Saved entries
*** Begin section ***

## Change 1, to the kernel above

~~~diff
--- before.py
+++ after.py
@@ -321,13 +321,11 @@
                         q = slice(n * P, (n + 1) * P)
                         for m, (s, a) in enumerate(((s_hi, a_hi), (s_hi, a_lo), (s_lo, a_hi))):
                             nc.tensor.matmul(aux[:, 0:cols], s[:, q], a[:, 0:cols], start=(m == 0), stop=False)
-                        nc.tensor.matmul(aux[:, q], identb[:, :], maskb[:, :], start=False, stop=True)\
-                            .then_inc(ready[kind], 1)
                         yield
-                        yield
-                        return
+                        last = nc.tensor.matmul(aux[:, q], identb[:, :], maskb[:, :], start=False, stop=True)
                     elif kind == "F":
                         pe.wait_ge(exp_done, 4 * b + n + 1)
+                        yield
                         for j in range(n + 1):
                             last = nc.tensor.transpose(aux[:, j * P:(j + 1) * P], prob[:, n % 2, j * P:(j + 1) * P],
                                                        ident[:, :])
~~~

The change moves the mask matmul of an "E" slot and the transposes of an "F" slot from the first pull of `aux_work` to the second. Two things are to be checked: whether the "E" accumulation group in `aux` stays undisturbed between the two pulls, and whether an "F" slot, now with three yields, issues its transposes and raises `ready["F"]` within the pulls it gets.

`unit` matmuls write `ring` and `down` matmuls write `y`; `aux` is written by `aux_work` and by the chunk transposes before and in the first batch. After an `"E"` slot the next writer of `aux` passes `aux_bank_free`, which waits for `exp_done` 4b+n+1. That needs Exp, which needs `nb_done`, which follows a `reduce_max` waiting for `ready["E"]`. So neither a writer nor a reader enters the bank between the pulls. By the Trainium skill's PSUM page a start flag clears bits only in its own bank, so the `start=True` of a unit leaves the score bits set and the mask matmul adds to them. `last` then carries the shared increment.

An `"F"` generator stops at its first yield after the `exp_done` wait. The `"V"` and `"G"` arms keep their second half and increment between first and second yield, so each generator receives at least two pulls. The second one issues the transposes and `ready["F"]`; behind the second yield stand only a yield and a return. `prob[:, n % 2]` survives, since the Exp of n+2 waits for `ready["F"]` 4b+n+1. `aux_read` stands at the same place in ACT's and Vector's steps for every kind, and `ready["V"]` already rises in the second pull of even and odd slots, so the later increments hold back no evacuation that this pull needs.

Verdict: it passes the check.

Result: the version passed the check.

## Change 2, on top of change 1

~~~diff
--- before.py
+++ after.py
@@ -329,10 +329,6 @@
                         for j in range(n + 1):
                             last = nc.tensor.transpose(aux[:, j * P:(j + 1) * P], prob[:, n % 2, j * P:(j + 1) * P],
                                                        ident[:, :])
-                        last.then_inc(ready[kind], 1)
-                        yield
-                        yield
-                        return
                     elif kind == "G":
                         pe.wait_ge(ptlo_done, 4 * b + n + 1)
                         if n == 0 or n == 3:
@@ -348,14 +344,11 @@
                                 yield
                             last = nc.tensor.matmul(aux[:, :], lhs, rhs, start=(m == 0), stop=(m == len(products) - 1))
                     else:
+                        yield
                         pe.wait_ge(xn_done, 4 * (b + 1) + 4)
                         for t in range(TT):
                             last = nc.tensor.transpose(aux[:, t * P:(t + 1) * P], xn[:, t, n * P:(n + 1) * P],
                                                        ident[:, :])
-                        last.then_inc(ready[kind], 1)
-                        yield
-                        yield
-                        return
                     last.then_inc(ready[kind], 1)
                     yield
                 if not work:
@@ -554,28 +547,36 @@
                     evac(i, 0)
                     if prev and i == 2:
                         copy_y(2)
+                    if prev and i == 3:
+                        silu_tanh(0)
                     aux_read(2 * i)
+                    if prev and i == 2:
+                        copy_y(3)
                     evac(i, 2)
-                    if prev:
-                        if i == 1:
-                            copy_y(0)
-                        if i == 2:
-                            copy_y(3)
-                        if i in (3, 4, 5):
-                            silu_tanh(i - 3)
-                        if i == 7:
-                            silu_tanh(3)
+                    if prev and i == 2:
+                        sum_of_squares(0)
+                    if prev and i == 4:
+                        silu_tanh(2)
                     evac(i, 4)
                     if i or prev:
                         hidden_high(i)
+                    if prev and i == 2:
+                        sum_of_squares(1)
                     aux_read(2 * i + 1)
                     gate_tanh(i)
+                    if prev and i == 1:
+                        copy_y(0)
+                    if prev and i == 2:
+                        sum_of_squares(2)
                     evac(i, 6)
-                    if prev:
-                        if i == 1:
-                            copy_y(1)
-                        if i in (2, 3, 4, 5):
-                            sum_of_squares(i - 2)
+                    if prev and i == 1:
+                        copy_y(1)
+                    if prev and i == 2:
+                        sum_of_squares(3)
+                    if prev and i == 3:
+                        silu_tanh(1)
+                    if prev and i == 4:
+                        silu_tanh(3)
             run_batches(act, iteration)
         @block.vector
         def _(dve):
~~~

*** End section ***

Task instructions
Find the lines above holding the word "maskb" and show them.

Answer area
-                        nc.tensor.matmul(aux[:, q], identb[:, :], maskb[:, :], start=False, stop=True)\
+                        last = nc.tensor.matmul(aux[:, q], identb[:, :], maskb[:, :], start=False, stop=True)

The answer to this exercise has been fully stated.